まず、会社としての目標ですが、9月末に新サービスをスタートしました。具体的には、「レターマーケティング」を通じ、「届ける」ことに重点を置いたブランド作りを進めていきます。そのためには、多くの企業様のサポートが不可欠ですので、来期は100社、3年目には300社を目指して具体的な数字を設定し、その目標に向けて融資いただいた資金を活用しながら、事業を拡大できればと思います。

また、QUINTBRIDGEでの目標は、私たちのサービスである『手紙』を活用し、そこで得た経験や知識をもとに共創を通じて、何かお返しができればと考えています。
今回の融資の件も含め、ここでの出会いには本当に助けられていると感じているので、恩返ししたいです。

藤原さん 私もここでいろんな方と交流をさせていただいていて、さまざまなアドバイスをいただいたり、情報交換をしています。スタートアップ同士の繋がりもあり、そういった外部からの意見が、私たちの凝り固まった考えを少しずつブラッシュアップしてくれていると感じています。

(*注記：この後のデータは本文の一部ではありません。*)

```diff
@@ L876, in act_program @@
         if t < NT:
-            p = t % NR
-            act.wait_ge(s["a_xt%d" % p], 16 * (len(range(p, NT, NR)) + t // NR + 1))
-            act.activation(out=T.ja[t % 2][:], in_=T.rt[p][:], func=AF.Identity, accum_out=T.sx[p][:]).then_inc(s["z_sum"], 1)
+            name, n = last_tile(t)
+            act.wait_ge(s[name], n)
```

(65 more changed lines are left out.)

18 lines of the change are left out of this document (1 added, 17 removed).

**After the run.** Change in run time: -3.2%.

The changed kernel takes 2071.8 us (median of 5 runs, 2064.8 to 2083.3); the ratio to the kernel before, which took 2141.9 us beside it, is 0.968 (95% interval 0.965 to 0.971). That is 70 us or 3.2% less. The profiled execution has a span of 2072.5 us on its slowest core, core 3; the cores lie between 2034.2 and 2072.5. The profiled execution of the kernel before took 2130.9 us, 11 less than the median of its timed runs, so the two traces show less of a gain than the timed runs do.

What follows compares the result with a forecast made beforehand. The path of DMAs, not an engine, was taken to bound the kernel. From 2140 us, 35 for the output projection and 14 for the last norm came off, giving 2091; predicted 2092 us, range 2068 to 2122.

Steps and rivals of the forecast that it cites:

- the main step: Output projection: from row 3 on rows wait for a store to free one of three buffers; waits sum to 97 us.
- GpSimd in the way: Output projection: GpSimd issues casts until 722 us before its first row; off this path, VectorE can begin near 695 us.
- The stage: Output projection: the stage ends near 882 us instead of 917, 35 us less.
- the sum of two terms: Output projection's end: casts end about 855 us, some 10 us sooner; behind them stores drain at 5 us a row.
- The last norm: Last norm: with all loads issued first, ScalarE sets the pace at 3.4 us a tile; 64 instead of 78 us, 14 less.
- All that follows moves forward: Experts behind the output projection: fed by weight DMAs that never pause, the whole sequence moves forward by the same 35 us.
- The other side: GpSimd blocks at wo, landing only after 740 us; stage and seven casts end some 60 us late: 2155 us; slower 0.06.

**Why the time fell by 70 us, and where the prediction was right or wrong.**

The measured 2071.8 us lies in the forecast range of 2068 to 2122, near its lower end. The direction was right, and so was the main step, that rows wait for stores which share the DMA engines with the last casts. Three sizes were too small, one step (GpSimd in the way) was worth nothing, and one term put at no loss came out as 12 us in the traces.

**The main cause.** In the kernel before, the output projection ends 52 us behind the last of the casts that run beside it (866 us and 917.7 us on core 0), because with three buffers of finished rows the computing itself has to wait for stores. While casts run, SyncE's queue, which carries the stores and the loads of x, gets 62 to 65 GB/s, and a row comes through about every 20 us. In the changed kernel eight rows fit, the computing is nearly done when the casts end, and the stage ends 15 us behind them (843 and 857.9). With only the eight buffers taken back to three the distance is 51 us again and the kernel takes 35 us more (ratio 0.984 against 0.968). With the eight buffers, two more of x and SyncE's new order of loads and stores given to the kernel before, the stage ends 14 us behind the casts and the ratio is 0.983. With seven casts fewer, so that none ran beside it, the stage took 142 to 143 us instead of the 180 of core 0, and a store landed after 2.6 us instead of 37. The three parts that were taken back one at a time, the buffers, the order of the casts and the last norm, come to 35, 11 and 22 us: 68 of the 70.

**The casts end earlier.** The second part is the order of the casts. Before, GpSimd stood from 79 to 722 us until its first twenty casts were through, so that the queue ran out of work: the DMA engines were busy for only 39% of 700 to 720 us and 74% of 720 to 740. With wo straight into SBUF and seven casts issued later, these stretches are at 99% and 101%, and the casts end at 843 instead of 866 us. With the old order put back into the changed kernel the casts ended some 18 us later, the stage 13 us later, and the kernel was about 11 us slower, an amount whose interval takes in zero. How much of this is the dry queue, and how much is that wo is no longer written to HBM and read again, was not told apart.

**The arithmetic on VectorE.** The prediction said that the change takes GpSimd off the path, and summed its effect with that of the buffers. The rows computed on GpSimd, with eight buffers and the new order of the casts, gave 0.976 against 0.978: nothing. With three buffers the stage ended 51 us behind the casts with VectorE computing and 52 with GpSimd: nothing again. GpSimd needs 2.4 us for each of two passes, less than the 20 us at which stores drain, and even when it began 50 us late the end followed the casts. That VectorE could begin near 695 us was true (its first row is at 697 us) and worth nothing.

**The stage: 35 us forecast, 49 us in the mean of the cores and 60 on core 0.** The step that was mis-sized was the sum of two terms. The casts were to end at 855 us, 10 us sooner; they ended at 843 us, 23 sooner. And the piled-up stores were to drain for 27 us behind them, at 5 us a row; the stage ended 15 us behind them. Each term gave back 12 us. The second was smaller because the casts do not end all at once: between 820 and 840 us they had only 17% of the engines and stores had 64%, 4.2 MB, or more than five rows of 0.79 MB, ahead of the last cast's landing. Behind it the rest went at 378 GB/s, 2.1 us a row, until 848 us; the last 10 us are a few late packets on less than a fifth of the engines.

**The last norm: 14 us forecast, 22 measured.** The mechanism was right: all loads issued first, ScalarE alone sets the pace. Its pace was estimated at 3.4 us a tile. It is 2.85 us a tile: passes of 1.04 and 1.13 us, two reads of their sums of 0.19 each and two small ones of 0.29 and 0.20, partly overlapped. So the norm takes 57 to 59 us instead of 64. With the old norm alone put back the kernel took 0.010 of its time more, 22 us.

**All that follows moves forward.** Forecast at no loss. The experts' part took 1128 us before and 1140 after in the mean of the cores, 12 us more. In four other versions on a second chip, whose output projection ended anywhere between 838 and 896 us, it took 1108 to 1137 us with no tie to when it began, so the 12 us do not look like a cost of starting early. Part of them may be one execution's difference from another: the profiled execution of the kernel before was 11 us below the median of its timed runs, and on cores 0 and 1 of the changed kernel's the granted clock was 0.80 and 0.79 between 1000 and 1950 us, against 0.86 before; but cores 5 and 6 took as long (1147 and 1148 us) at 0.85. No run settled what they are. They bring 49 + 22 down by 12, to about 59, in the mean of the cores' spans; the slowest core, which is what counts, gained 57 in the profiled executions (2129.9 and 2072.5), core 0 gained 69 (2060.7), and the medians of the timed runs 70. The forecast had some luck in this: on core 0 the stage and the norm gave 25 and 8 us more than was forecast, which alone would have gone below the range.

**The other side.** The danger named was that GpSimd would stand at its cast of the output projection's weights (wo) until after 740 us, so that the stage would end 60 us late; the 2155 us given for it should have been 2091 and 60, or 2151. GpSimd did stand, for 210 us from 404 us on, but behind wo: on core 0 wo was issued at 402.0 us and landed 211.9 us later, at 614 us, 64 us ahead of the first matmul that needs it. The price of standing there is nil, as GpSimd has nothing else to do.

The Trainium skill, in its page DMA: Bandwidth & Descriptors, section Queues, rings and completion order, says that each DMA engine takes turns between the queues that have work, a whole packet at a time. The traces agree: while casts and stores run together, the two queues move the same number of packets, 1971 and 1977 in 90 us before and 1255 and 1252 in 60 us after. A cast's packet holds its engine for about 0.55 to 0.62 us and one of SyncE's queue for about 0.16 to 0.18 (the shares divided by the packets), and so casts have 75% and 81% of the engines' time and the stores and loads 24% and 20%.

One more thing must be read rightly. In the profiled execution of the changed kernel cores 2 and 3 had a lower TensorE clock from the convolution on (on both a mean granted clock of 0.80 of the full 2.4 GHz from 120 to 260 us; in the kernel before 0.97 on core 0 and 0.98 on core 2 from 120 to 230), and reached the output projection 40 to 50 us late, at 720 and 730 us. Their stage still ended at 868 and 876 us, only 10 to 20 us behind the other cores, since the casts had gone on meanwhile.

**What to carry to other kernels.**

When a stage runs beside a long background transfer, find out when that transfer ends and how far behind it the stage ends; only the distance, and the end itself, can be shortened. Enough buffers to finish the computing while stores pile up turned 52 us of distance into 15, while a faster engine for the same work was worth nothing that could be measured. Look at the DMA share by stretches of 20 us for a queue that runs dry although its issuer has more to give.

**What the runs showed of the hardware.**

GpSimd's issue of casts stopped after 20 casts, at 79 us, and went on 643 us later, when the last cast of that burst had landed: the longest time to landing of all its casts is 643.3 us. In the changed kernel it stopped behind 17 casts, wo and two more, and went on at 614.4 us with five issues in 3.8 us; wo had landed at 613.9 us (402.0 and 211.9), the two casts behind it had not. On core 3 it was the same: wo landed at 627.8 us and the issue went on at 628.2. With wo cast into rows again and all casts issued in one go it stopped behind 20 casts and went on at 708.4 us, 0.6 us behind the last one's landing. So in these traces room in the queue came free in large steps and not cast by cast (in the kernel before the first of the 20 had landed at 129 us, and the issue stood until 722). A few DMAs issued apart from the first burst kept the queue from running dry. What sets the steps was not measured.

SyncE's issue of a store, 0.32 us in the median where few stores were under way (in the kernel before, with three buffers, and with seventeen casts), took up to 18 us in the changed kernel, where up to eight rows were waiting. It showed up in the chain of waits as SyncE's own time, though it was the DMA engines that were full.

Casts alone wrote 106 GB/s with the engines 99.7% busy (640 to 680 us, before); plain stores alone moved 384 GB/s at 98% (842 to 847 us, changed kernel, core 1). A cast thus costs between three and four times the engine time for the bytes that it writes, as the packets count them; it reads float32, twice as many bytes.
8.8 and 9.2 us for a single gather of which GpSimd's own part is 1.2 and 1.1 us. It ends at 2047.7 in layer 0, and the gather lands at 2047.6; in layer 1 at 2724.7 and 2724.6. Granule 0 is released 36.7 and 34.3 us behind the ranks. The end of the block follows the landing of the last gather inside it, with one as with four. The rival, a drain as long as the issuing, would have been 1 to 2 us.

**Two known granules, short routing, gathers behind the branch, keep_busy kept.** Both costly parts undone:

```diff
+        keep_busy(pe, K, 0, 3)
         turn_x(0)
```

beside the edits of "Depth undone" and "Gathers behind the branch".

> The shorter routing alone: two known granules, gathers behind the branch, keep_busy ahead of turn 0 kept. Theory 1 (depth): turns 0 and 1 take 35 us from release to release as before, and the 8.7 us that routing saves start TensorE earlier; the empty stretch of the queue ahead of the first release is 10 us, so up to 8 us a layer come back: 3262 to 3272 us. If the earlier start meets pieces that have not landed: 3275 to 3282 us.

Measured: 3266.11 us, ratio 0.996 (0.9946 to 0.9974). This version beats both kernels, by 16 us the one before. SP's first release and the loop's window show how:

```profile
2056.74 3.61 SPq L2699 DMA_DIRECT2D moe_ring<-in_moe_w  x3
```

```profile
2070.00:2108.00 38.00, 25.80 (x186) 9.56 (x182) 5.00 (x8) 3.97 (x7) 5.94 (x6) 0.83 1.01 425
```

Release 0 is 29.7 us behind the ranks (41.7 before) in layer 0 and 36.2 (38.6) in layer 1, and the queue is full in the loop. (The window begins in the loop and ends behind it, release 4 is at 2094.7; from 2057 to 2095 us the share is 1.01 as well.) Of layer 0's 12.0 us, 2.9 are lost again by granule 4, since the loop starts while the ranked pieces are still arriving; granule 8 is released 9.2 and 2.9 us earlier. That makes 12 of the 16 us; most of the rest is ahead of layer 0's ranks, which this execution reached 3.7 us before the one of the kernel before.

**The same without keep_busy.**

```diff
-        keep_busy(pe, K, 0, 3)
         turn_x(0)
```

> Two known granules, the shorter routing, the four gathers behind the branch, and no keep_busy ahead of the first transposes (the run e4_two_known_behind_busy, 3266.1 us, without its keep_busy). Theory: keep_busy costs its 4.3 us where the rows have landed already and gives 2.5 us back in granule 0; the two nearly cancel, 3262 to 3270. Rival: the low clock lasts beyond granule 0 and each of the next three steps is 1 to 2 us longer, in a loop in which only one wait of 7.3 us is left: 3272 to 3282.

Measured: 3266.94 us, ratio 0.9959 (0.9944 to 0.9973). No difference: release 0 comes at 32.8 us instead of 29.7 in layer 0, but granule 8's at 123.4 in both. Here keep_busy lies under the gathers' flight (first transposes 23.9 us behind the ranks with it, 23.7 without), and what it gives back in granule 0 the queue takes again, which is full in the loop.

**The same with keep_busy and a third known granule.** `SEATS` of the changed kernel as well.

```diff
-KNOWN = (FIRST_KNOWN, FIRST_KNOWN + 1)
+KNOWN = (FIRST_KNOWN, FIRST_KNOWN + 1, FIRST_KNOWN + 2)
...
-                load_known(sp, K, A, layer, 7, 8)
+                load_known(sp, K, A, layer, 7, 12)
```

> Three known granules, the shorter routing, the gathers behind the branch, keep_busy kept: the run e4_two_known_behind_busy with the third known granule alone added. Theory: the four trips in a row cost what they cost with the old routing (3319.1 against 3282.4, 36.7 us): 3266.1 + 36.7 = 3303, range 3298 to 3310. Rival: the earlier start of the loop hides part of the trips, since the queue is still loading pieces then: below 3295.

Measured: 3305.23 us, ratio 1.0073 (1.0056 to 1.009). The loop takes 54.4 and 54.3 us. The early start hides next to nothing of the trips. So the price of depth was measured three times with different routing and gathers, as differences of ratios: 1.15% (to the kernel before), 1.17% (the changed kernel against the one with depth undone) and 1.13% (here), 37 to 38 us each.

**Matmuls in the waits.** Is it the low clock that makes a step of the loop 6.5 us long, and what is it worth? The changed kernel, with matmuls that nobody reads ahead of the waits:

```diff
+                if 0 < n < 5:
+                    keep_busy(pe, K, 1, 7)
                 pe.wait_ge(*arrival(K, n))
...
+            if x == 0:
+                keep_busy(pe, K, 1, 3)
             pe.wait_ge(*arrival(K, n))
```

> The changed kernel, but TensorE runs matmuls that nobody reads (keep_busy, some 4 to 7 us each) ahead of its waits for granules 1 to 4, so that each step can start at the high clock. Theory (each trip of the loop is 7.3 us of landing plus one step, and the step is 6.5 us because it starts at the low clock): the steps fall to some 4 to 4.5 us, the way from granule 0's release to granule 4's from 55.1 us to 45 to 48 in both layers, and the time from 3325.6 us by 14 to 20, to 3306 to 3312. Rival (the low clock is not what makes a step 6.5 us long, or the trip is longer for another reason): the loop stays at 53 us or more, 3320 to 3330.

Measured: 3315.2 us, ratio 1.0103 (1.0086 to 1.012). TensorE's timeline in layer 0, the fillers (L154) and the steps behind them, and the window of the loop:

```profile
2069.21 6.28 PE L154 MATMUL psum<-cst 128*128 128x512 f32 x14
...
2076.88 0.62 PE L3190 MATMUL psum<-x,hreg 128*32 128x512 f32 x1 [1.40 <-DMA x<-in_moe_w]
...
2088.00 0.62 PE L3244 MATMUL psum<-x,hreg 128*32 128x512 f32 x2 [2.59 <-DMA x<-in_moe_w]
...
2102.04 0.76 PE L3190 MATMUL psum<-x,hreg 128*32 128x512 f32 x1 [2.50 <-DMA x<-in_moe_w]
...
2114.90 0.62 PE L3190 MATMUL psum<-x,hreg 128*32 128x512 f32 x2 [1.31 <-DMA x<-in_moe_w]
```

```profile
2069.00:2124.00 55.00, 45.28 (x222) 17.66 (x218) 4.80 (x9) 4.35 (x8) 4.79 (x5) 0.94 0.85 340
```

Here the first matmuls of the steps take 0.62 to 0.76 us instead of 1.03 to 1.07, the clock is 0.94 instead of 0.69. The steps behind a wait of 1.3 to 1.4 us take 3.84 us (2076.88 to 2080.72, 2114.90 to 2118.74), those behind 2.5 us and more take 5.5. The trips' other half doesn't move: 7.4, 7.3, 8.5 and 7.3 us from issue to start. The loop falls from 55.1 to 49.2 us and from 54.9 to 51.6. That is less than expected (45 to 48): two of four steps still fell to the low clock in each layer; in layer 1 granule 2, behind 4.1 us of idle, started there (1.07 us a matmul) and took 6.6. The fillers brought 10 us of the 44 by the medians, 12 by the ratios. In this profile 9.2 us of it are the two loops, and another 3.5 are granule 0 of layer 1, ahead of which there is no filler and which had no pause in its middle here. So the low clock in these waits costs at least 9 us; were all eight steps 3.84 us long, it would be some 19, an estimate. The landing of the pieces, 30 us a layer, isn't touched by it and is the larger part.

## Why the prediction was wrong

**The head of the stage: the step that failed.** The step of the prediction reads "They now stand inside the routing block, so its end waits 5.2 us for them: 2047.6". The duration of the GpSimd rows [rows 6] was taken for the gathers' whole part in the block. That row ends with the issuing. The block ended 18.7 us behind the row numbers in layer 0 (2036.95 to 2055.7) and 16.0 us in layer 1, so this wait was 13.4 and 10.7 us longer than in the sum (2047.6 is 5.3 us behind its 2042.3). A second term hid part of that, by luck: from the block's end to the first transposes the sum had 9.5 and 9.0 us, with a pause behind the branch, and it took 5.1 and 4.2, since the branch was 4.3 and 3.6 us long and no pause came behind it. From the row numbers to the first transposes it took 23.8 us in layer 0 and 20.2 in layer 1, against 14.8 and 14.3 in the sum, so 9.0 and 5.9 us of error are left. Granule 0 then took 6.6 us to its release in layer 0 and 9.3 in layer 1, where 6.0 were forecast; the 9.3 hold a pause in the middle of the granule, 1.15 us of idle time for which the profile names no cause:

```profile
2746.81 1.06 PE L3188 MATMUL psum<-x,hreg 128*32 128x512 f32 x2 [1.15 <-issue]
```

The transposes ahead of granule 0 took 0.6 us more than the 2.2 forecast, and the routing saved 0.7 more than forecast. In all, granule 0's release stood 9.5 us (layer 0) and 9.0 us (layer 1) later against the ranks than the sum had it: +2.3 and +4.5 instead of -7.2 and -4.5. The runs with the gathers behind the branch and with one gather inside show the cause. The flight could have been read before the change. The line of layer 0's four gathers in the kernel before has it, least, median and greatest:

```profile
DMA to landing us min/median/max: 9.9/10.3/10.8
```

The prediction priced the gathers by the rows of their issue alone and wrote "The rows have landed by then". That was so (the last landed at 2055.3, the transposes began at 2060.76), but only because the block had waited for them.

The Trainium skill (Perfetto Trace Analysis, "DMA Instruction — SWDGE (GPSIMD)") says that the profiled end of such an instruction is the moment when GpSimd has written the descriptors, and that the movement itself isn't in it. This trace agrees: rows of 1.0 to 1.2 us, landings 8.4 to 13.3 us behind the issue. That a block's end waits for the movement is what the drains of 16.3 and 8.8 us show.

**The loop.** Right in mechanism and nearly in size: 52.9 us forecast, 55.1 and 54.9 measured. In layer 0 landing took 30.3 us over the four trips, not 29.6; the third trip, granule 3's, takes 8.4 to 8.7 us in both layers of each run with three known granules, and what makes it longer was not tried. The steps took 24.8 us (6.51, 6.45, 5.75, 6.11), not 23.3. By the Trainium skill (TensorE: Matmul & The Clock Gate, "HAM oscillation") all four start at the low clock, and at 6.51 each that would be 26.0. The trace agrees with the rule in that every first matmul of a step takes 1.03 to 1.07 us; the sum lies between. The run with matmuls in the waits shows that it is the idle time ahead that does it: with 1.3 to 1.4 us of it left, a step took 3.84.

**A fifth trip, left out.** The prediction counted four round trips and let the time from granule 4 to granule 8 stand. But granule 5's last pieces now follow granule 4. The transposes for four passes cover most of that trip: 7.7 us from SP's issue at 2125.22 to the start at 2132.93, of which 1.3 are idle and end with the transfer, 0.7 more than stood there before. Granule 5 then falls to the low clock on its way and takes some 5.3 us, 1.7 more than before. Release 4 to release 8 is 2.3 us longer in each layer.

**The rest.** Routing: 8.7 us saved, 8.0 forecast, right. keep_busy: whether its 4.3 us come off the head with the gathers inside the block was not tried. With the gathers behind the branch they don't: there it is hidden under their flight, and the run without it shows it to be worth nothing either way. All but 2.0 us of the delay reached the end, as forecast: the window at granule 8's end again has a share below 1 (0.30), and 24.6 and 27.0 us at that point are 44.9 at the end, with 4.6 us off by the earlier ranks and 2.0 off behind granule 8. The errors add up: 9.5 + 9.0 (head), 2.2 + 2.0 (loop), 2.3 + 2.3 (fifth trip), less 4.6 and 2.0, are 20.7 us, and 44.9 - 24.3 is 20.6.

そういった出会いを大切に育てながら、事業拡大や共創を生む種まきをしていきたいです。

ー 最後に、QB会員の皆様へメッセージをお願いします。

加藤さん 事業計画や融資に悩んでいる方は、相談お待ちしています。私は毎週金曜日、QUINTBRIDGEにいますので、是非お声かけください!


雲雀さん
サービスについての特徴や思いを、決裁権のある方にしっかりと届けたいと考えています。興味がある方は、ぜひお声がけください!

藤原さん ミートアップによく参加しているのと、よく2階にいますので、気軽に声をかけてください!楽しくお話しながら、お互いの課題を共有し合ったり、情報交換できたら嬉しいです!